Start the service in server2, server3, server4 node :
[hadoop@server4 ~]$ cd zookeeper-3.4.9
[hadoop@server4 zookeeper-3.4.9]$ bin/zkServer.sh start
3 hosts in the same operation, which will be two hosts is Mode follower, is a Leader.
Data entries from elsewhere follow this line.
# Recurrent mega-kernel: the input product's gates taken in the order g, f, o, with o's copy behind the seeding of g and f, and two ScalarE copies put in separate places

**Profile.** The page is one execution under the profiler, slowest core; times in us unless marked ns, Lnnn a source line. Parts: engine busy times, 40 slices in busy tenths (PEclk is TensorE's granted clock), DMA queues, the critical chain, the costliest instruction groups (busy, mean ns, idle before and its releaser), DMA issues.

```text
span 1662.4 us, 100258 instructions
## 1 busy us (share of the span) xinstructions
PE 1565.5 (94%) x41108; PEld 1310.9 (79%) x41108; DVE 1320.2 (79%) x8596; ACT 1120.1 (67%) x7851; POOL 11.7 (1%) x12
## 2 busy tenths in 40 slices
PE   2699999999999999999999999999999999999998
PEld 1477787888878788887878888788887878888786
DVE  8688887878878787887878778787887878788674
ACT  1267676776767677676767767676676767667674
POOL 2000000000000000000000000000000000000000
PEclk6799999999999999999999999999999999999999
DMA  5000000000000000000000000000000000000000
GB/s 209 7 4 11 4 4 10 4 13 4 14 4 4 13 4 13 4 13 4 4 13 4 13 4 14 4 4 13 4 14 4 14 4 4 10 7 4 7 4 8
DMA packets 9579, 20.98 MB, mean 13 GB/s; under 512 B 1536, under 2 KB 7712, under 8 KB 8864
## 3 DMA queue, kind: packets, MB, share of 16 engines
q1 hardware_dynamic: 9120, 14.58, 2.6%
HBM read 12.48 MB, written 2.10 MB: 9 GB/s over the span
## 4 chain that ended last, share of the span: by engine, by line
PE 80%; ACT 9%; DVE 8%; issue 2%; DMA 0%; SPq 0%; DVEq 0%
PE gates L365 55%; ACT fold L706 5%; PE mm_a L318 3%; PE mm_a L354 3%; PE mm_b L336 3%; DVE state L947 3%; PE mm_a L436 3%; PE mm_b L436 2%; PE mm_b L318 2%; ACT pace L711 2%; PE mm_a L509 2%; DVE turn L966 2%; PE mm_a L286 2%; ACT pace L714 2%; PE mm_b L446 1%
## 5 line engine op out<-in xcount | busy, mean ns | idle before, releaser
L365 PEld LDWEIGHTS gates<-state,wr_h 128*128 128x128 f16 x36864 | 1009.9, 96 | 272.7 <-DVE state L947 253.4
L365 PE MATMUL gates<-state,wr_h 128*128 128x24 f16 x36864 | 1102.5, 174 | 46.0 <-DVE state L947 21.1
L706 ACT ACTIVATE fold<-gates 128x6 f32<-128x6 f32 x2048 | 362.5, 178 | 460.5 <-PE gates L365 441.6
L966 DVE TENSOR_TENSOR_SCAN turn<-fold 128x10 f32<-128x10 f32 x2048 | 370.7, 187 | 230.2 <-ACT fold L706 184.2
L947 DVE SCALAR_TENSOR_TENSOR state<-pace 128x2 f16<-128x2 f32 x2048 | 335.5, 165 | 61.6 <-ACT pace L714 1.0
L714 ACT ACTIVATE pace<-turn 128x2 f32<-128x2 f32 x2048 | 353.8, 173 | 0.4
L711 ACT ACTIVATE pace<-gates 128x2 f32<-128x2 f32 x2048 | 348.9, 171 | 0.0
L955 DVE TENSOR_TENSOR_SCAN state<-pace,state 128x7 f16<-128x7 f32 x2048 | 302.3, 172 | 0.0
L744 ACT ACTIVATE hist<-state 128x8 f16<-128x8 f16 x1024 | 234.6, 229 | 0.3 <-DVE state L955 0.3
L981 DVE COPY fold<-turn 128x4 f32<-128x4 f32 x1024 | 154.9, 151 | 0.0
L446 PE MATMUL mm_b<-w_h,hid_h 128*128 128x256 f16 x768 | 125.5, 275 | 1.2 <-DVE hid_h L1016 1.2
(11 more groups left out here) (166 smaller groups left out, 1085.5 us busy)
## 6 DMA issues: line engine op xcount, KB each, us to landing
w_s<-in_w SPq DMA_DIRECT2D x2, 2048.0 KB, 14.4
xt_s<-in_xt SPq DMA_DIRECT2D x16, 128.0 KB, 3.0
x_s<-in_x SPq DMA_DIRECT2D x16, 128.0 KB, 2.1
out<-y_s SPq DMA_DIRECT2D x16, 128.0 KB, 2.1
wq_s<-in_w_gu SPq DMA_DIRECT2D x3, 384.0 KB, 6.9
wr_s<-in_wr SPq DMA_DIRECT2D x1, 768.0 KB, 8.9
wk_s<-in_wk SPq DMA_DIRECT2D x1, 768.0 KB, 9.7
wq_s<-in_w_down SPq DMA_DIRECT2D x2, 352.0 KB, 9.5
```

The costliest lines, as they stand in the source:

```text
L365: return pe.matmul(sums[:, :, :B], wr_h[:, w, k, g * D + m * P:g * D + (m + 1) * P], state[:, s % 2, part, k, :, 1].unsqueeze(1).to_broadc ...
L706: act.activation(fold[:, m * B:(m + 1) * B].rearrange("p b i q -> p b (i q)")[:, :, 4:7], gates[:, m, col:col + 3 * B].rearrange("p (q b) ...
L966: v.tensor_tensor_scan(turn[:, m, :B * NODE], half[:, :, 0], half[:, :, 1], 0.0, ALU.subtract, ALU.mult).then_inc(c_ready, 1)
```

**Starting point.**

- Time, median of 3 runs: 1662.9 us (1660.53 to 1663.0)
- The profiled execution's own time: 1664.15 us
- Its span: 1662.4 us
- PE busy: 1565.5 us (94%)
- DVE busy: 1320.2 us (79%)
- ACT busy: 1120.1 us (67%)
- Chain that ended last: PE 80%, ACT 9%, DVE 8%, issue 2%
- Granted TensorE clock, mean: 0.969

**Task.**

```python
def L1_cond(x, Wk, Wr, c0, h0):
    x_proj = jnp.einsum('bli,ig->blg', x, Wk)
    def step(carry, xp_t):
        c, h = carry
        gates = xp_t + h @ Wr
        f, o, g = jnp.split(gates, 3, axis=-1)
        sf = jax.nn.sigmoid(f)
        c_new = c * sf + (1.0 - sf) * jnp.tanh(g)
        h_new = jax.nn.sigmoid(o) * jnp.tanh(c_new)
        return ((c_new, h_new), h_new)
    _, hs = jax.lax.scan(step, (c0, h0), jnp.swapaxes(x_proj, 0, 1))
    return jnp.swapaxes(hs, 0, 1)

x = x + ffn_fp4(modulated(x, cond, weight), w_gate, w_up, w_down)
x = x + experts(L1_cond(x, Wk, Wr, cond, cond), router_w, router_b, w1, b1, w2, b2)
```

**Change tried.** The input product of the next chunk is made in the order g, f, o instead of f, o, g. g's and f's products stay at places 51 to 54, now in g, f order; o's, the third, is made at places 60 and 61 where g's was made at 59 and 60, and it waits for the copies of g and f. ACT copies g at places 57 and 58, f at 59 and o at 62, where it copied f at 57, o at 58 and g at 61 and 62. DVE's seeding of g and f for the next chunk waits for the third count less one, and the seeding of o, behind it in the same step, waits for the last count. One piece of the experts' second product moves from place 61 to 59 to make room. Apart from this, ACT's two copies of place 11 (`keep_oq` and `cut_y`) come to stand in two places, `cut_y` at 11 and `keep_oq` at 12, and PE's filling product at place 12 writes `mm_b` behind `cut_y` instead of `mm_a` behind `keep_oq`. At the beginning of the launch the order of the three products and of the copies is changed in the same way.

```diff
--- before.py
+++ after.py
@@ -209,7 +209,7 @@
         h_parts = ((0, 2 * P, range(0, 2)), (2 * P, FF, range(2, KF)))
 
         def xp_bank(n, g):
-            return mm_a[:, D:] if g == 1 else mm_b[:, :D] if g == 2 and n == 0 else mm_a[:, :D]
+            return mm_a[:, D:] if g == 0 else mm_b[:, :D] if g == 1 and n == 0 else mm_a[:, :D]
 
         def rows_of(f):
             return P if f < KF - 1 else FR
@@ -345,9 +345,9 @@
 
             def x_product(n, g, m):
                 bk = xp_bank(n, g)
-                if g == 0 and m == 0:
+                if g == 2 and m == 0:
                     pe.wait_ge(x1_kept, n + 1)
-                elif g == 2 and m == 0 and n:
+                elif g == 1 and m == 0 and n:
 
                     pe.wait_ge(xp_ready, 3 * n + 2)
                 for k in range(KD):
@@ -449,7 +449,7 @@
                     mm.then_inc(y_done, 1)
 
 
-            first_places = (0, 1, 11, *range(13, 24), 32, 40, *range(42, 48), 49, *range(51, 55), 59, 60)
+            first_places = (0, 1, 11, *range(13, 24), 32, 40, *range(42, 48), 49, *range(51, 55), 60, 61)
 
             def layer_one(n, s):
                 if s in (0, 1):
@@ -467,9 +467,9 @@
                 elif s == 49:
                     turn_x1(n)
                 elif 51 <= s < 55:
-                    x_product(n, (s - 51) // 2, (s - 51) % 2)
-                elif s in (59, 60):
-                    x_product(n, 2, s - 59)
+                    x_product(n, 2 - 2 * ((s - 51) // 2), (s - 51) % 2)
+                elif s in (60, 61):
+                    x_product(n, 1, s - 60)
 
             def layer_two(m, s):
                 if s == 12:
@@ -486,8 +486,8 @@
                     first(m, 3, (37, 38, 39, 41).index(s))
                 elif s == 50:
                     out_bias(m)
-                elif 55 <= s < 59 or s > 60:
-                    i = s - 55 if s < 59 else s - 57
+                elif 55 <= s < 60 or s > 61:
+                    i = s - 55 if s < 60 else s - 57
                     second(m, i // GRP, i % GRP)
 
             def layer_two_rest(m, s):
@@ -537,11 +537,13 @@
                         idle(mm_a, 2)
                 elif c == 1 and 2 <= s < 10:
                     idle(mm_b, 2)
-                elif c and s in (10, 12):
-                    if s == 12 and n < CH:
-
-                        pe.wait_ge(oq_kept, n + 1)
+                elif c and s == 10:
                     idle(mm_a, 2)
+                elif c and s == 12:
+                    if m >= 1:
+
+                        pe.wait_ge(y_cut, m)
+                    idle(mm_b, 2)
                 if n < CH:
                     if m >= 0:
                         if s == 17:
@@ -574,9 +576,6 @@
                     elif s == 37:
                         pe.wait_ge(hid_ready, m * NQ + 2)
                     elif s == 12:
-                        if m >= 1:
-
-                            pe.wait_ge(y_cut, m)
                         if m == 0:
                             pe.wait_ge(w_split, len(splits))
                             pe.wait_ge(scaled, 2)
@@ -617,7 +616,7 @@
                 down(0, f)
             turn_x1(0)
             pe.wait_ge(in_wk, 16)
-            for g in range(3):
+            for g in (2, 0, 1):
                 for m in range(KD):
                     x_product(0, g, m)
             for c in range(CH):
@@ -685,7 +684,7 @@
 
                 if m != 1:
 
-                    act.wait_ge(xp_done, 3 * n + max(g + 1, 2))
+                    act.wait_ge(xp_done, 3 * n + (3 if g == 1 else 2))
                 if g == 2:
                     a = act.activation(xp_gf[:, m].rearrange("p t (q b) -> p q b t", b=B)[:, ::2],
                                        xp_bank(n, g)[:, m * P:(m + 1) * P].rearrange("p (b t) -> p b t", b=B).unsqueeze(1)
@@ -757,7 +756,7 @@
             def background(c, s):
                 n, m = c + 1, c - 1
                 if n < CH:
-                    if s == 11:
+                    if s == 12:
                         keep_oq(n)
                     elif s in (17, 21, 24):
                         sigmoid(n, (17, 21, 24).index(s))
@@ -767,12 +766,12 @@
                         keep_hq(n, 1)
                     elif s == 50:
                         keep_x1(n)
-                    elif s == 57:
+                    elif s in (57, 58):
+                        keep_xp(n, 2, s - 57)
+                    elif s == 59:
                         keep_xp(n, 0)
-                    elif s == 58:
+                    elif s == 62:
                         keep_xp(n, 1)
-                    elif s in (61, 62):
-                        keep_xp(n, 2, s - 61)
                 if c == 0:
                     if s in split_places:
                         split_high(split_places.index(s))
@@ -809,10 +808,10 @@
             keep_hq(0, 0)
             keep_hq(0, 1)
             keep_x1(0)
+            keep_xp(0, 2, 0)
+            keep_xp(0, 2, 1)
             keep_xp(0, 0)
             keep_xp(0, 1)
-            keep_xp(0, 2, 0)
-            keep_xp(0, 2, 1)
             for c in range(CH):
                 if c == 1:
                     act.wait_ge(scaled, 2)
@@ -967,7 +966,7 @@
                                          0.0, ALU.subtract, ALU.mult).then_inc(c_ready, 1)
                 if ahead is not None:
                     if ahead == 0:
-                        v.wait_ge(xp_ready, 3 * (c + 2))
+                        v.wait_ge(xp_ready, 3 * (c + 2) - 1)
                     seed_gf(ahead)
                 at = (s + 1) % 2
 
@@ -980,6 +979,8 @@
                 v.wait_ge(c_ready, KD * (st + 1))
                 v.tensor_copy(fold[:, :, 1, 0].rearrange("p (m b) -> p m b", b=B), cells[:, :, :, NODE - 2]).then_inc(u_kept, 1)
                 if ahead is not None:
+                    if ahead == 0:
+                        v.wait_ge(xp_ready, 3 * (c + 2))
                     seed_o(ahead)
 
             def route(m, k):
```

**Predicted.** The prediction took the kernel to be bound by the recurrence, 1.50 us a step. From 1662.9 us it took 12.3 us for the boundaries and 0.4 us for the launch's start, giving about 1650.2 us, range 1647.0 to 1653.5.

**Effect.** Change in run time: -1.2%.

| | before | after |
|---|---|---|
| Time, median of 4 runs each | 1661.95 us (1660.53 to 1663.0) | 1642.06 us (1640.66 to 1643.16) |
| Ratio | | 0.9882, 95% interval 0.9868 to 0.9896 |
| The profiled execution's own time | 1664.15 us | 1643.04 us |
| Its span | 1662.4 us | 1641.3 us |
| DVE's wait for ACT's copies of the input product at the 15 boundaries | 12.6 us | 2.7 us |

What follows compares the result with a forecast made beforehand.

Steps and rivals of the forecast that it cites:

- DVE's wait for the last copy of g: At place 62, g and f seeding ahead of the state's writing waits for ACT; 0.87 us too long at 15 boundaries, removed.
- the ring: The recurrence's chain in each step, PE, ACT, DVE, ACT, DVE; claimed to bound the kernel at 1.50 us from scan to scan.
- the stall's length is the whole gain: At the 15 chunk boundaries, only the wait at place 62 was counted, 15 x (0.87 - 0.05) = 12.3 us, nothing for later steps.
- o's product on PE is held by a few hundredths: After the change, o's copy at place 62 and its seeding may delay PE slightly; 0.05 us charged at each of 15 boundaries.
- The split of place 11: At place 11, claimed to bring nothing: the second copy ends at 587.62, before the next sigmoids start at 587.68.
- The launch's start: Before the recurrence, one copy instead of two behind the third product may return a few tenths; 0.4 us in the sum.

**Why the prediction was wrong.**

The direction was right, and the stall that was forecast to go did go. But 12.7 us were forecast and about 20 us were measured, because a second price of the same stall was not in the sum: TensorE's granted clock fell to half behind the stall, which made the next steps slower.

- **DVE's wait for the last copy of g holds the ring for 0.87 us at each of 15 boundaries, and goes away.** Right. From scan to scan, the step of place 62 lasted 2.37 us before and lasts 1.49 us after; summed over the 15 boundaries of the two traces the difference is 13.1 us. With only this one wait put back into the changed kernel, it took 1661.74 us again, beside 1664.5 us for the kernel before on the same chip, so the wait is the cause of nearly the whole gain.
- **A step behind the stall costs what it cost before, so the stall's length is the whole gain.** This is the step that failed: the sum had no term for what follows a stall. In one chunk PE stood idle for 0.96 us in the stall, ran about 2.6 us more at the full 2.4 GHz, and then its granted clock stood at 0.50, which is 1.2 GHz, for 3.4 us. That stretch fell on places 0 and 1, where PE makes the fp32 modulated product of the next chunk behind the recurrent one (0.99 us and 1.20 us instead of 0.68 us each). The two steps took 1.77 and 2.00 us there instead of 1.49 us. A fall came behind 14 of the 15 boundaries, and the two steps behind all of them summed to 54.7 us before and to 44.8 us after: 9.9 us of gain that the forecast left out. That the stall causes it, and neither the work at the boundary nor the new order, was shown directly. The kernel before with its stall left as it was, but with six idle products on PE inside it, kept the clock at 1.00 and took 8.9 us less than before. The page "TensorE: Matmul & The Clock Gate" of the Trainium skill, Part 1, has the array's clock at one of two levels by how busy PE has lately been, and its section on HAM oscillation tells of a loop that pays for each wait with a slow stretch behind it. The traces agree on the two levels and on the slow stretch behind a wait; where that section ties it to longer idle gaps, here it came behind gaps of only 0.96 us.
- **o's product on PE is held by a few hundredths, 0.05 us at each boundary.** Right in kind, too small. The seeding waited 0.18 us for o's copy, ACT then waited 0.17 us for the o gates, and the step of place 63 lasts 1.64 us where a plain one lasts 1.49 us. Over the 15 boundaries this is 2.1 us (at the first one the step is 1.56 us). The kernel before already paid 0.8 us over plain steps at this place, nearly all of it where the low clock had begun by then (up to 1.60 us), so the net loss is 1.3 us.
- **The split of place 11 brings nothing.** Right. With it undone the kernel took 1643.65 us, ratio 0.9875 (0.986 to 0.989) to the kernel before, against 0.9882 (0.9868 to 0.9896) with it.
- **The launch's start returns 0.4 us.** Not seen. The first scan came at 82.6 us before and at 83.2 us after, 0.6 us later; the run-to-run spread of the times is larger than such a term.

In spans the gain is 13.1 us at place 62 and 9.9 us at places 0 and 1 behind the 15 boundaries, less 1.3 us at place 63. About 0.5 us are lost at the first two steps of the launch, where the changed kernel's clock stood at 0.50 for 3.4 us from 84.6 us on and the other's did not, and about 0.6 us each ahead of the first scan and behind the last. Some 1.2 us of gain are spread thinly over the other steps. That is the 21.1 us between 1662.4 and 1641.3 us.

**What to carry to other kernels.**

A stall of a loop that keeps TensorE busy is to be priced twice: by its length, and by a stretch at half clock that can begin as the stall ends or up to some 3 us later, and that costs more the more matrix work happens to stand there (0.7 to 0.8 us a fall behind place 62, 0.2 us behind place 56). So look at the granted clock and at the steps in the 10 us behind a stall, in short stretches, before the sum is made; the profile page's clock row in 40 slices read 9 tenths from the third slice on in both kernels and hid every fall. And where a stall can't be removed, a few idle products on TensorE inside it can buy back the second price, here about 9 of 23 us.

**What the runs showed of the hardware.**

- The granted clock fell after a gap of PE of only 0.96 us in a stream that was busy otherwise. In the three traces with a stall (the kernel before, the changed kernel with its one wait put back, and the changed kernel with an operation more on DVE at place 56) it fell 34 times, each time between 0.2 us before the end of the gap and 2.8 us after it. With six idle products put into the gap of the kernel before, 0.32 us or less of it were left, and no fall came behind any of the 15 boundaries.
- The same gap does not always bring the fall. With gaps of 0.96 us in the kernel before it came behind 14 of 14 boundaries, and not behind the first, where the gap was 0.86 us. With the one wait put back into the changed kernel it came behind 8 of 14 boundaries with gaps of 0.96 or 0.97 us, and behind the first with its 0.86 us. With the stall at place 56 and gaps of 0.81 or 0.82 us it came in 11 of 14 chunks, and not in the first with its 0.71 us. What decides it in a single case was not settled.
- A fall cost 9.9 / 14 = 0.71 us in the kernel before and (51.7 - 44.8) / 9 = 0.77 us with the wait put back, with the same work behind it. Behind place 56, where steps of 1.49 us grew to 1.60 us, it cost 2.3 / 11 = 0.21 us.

Server1 configured in the end:
[hadoop@server1 ~]$ cd hadoop/etc/hadoop/
[hadoop@server1 hadoop]$ vim core-site.xml
19 <configuration>
20 <property>
21 <name>fs.defaultFS</name>
22 <value>hdfs://masters</value>
23 </property>
24 <property>
25 <name>ha.zookeeper.quorum</name>
26 <value>172.25.26.12:2181,172.25.26.13:2181,172.25.26.14:2181</value>
27 </property>
28 </configuration>
[hadoop@server1 hadoop]$ vim hdfs-site.xml
19 <configuration>
20 <property>
21 <name>dfs.replication</name>
22 <value>3</value>
23 </property>
<!-- 指定 hdfs 的 nameservices 为 masters,和 core-site.xml 文件中的设置保持一致 -->
24 <property>
25 <name>dfs.nameservices</name>
26 <value>masters</value>
27 </property>
<!-- masters 下面有两个 namenode 节点,分别是 h1 和 h2 (名称可自定义)-->
28 <property>
29 <name>dfs.ha.namenodes.masters</name>
30 <value>h1,h2</value>
31 </property>
<!-- 指定 h1 节点的 rpc 通信地址 -->
32 <property>
33 <name>dfs.namenode.rpc-address.masters.h1</name>
34 <value>172.25.26.11:9000</value>
35 </property>
<!-- 指定 h1 节点的 http 通信地址 ,注意版本不同端口也会不同-->
36 <property>
37 <name>dfs.namenode.http-address.masters.h1</name>
38 <value>172.25.26.11:9870</value>
39 </property>
<!-- 指定 h2 节点的 rpc 通信地址 -->
40 <property>
41 <name>dfs.namenode.rpc-address.masters.h2</name>
42 <value>172.25.26.15:9000</value>
43 </property>
<!-- 指定 h2 节点的 http 通信地址 -->
44 <property>
45 <name>dfs.namenode.http-address.masters.h2</name>
46 <value>172.25.26.15:9870</value>
47 </property>
<!-- 指定 NameNode 元数据在 JournalNode 上的存放位置 -->
48 <property>
49 <name>dfs.namenode.shared.edits.dir</name>
50 <value>qjournal://172.25.26.12:8485;172.25.26.13:8485;172.25.26.14:8485/masters</value>
51 </property>
<!-- 指定 JournalNode 在本地磁盘存放数据的位置 -->
52 <property>
53 <name>dfs.journalnode.edits.dir</name>
54 <value>/tmp/journaldata</value>
</property>
<!-- 开启 NameNode 失败自动切换 -->
55 <property>
56 <name>dfs.ha.automatic-failover.enabled</name>
57 <value>true</value>
58 </property>
<!-- 配置失败自动切换实现方式 -->
59 <property>
60 <name>dfs.client.failover.proxy.provider.masters</name>
61 <value>org.apache.hadoop.hdfs.server.namenode.ha.ConfiguredFailoverProxyProvider</value>
62 </property>
<!-- 配置隔离机制方法,每个机制占用一行-->
63 <property>
64 <name>dfs.ha.fencing.methods</name>
65 <value>
66 sshfence
67 shell(/bin/true)
68 </value>
69 </property>
<!-- 使用 sshfence 隔离机制时需要 ssh 免密码 -->
70 <property>
71 <name>dfs.ha.fencing.ssh.private-key-files</name>
72 <value>/home/hadoop/.ssh/id_rsa</value>
73 </property>
<!-- 配置 sshfence 隔离机制超时时间 -->
74 <property>
75 <name>dfs.ha.fencing.ssh.connect-timeout</name>
76 <value>30000</value>
77 </property>
78 </configuration>
[hadoop@server1 hadoop]$ vim slaves
Start hdfs cluster:
Start zookeeper cluster (ie server2,3,4) turn on three DN
[hadoop@server2 zookeeper-3.4.9]$ bin/zkServer.sh start
Start journalnode turn on three DN (first start hdfs must first start journalnode)
[hadoop@server2 ~]$ cd hadoop
[hadoop@server2 hadoop]$ sbin/hadoop-daemon.sh start journalnode
[hadoop@server2 hadoop]$ jps
In the words of hdfs cluster server format :
[hadoop@server1 hadoop]$ bin/hdfs namenode -format
[hadoop@server1 hadoop]$ scp -r /tmp/hadoop-hadoop 172.25.26.15:/tmp
Copy the file to server5 tmp directory.
Formatting zookeeper (you can only execute on h1)
[hadoop@server1 hadoop]$ bin/hdfs zkfc -formatZK
[hadoop@server1 hadoop]$ sbin/start-dfs.sh
Formatting After starting the service.
View the status of each node:
server1:
[hadoop@server1 hadoop]$ jps
12372 Jps
7050 DFSZKFailoverController
12332 NameNode
server2:
[hadoop@server2 hadoop]$ jps
1664 JournalNode
2325 Jps
1535 QuorumPeerMain
2212 DataNode
server3:
[hadoop@server3 hadoop]$ jps
1918 Jps
1651 JournalNode
1755 DataNode
1543 QuorumPeerMain
server4:
[hadoop@server4 hadoop]$ jps
2050 DataNode
1475 QuorumPeerMain
1600 JournalNode
2152 Jps
server5:
[hadoop@server5 dfs]$ jps
1306 DFSZKFailoverController
1511 Jps
1376 NameNode
test:
server1 is as h1, server5 as h2, server1 is the case active, server5 is stabdby, server5 as a backup node.